A adesão Portuguesa à Comunidade Europeia teve muitos efeitos na escolaridade e na educação. Foram construídos com fundos europeus novos Campos Universitários, laboratórios científicos e centros de investigação. A fim de se equiparar a outros países da União Europeia no esforço de modernização e desenvolvimento, Portugal fez importantes progressos no aumento da frequência universitária e na criação de escolas Secundárias de carácter vocacional. Foram mesmo construídas novas escolas Primárias com fundos comunitários (Marques, 1997 a).

Ao longo destes últimos anos tem surgido múltiplas transformações na estrutura familiar devido às profundas mutações económicas, sociais e culturais. O aumento da taxa de divórcios, com o consequente elevado número de crianças a viver com um progenitor, fragmentação da família alargada, com ausência dos avós e outros adultos significantes, o número crescente de famílias monoparentais, a destruição das relações de vizinhança nas zonas urbanas, o afastamento geográfico do lar e do local de trabalho e o crescente número de mulheres a trabalhar fora de casa (Marques, 1997 a).

Para além destas alterações, Montandon (1987, citado por Diogo, 1998) salienta ainda as alterações nos laços familiares entre pais e filhos provocado pela evolução do papel ocupado pela criança na Família. Passou-se de uma relação caracterizada pela função instrumental da criança para uma sentimentalização da relação existindo hoje uma ambivalência em que deve ser tida em conta na percepção do tipo e grau de envolvimento das famílias na escola.

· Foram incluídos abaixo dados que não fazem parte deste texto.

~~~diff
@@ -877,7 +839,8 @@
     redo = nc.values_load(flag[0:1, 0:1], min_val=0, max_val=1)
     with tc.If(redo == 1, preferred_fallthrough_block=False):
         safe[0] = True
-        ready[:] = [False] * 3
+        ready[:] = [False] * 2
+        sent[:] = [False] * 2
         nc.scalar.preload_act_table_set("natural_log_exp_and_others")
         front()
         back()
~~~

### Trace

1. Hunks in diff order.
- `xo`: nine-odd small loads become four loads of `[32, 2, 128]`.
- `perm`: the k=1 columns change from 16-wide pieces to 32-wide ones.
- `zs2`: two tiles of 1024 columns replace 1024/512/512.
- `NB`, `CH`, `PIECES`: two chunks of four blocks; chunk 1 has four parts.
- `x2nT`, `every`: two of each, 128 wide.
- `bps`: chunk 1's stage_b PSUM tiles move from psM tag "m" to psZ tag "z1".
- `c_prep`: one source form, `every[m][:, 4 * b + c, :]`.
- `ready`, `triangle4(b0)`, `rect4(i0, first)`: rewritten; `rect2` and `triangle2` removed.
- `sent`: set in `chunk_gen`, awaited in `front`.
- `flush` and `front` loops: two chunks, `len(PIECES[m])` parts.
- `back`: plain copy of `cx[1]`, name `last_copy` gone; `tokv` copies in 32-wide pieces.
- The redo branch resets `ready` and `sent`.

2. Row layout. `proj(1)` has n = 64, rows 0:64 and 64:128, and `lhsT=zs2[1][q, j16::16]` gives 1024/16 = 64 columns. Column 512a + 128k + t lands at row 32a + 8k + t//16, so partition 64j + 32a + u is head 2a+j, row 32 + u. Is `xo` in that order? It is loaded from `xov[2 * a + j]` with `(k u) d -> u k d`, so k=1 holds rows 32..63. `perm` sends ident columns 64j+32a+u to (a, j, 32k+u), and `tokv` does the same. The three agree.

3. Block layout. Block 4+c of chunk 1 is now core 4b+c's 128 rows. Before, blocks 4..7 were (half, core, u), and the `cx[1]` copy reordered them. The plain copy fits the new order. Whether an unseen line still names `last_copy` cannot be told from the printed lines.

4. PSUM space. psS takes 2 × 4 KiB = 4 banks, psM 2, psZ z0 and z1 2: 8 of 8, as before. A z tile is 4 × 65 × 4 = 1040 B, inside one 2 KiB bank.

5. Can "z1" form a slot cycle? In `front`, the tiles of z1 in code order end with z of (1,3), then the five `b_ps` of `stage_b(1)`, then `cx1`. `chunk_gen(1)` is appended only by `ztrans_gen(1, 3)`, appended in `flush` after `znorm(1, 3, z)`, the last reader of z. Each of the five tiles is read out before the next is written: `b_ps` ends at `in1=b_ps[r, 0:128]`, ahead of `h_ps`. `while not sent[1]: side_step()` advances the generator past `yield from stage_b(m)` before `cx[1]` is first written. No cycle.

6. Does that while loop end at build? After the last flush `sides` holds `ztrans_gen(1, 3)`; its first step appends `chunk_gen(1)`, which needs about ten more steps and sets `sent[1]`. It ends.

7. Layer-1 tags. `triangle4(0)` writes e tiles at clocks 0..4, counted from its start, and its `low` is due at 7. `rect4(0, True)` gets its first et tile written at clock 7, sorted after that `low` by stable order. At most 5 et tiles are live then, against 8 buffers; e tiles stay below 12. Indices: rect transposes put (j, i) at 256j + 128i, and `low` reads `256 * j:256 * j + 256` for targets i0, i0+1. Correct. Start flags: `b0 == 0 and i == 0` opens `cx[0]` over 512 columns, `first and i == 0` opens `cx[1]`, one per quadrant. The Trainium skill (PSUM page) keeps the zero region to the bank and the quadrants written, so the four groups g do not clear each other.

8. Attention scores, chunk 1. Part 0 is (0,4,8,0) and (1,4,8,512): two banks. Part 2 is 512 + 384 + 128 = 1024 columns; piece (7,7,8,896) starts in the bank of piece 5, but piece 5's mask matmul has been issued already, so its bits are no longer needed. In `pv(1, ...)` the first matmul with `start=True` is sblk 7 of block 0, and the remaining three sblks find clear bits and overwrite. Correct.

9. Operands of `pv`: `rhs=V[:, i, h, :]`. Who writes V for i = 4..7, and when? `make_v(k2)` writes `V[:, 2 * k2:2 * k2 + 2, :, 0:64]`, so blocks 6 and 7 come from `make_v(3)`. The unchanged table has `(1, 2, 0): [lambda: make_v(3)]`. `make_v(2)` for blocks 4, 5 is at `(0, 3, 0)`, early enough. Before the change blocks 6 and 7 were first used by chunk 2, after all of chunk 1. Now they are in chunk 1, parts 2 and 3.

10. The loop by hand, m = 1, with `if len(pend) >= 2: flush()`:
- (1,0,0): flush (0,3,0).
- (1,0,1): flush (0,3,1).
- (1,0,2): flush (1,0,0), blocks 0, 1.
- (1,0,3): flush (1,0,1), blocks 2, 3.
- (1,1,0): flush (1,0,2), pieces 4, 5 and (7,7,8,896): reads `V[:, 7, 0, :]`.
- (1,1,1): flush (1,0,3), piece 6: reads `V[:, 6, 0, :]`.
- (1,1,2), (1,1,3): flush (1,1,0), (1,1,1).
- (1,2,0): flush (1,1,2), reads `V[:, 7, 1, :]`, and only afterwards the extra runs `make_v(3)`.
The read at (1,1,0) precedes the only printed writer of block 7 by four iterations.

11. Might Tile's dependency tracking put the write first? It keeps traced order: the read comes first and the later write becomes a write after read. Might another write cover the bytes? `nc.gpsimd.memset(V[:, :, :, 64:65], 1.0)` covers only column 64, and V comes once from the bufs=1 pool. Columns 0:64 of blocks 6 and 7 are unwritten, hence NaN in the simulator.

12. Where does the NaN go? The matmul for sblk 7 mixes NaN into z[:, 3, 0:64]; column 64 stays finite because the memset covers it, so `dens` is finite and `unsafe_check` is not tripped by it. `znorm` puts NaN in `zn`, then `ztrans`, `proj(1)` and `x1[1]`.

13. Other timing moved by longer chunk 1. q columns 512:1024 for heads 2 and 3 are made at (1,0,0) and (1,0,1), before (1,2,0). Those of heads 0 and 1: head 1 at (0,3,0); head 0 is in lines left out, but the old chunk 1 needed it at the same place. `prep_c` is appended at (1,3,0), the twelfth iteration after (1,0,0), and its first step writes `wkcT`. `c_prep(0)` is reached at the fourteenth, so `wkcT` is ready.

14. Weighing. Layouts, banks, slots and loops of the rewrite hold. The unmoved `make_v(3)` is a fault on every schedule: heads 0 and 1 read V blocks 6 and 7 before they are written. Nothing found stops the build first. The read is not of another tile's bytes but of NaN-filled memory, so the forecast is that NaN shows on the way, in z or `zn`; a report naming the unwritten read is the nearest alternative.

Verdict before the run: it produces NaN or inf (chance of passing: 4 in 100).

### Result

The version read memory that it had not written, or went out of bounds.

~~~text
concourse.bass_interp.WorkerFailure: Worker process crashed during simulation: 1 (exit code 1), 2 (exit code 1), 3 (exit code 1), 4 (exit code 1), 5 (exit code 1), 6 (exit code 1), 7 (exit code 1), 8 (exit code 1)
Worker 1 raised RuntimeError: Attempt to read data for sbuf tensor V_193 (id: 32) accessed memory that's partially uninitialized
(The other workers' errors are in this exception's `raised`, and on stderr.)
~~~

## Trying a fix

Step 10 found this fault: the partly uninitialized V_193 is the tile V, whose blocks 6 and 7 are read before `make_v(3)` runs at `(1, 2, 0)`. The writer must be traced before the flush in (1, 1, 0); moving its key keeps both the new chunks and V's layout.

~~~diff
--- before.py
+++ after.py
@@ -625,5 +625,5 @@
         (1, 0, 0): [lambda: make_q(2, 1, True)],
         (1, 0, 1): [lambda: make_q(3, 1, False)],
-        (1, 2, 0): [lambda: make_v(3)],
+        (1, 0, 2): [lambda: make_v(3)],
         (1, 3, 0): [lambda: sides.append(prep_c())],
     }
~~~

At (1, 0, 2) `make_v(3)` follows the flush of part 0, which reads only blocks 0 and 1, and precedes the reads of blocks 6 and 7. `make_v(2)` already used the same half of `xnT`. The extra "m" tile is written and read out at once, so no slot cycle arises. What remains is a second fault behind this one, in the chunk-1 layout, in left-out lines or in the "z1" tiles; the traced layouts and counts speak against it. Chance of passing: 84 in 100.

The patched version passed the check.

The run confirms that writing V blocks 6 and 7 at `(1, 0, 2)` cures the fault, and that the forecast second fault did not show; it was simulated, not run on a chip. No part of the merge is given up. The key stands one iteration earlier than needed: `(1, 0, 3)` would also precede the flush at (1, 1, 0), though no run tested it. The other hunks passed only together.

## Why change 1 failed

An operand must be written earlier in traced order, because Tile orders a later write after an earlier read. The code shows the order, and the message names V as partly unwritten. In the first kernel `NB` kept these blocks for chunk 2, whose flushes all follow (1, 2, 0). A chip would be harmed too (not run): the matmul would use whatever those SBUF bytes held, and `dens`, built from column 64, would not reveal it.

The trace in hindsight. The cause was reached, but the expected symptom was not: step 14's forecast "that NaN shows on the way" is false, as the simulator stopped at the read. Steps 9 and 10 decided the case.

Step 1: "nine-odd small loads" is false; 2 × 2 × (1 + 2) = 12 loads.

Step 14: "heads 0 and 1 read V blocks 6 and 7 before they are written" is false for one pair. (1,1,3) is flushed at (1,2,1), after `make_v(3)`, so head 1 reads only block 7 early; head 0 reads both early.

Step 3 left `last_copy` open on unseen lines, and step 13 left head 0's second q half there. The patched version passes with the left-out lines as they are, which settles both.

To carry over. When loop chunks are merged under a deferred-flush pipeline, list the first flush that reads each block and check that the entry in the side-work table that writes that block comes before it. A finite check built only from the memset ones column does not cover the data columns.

Também não podemos esquecer que os condicionalismos da vida urbana têm levado à crescente demissão das responsabilidades familiares e respectiva delegação nas escolas. As famílias mantêm uma tendência a descarregar na escola uma parte das suas obrigações e alhear-se do que nela se passa. Mas muitas famílias pensam também que não podem ou não sabem apoiar a escolaridade dos seus filhos. Assim sendo, podemos dizer que a Escola tem vindo a assumir novas responsabilidades, a de suplência da Família.

A Escola foi durante muitos anos um espaço físico fechado e isolado da comunidade. A ela cabia ensinar a ler, a escrever, a contar e a fornecer conhecimentos sobre o passado histórico e a geografia do país. O alargamento da escolaridade obrigatória, os avanços tecnológicos, a democratização dos estudos, as reformas dos conteúdos e métodos de ensino face às necessidades educativas, um corpo docente jovem e constituído na sua maioria por mulheres, assim como o desenvolvimento de uma relação utilitária do saber para que os alunos aprendam, levaram à atribuição de novas funções na escola, e à solidificação de novas práticas e novos papéis aos professores. (Montandon, 1987, citado por Diogo, 1998).

Estas mudanças estão patentes, actualmente, nas escolas de ensino básico e do ensino secundário, dando resposta às transformações da estrutura familiar. Através da construção de programas educativos adequados às necessidades dos alunos e das famílias de fracos rendimentos surge, (na década de noventa), como uma das questões mais importantes das políticas educativas, nomeadamente das que dizem respeito ao funcionamento das escolas (Marques, 1997 a).

Segundo Montadon (1987, citado por Diogo, 1998) as mudanças também tiveram consequências tanto ao nível da vida escolar como familiar transformado, assim o campo de intercepção das duas Instituições. Esta transformação está ligada às mudanças sociais e culturais (já referidas anteriormente), sobretudo no que diz respeito ao que se chama ideologia de participação; ao crescimento do nível de instrução da população; à difusão de um discurso especializado sobre a educação; e à evolução de atitudes dos cidadãos face aos serviços públicos.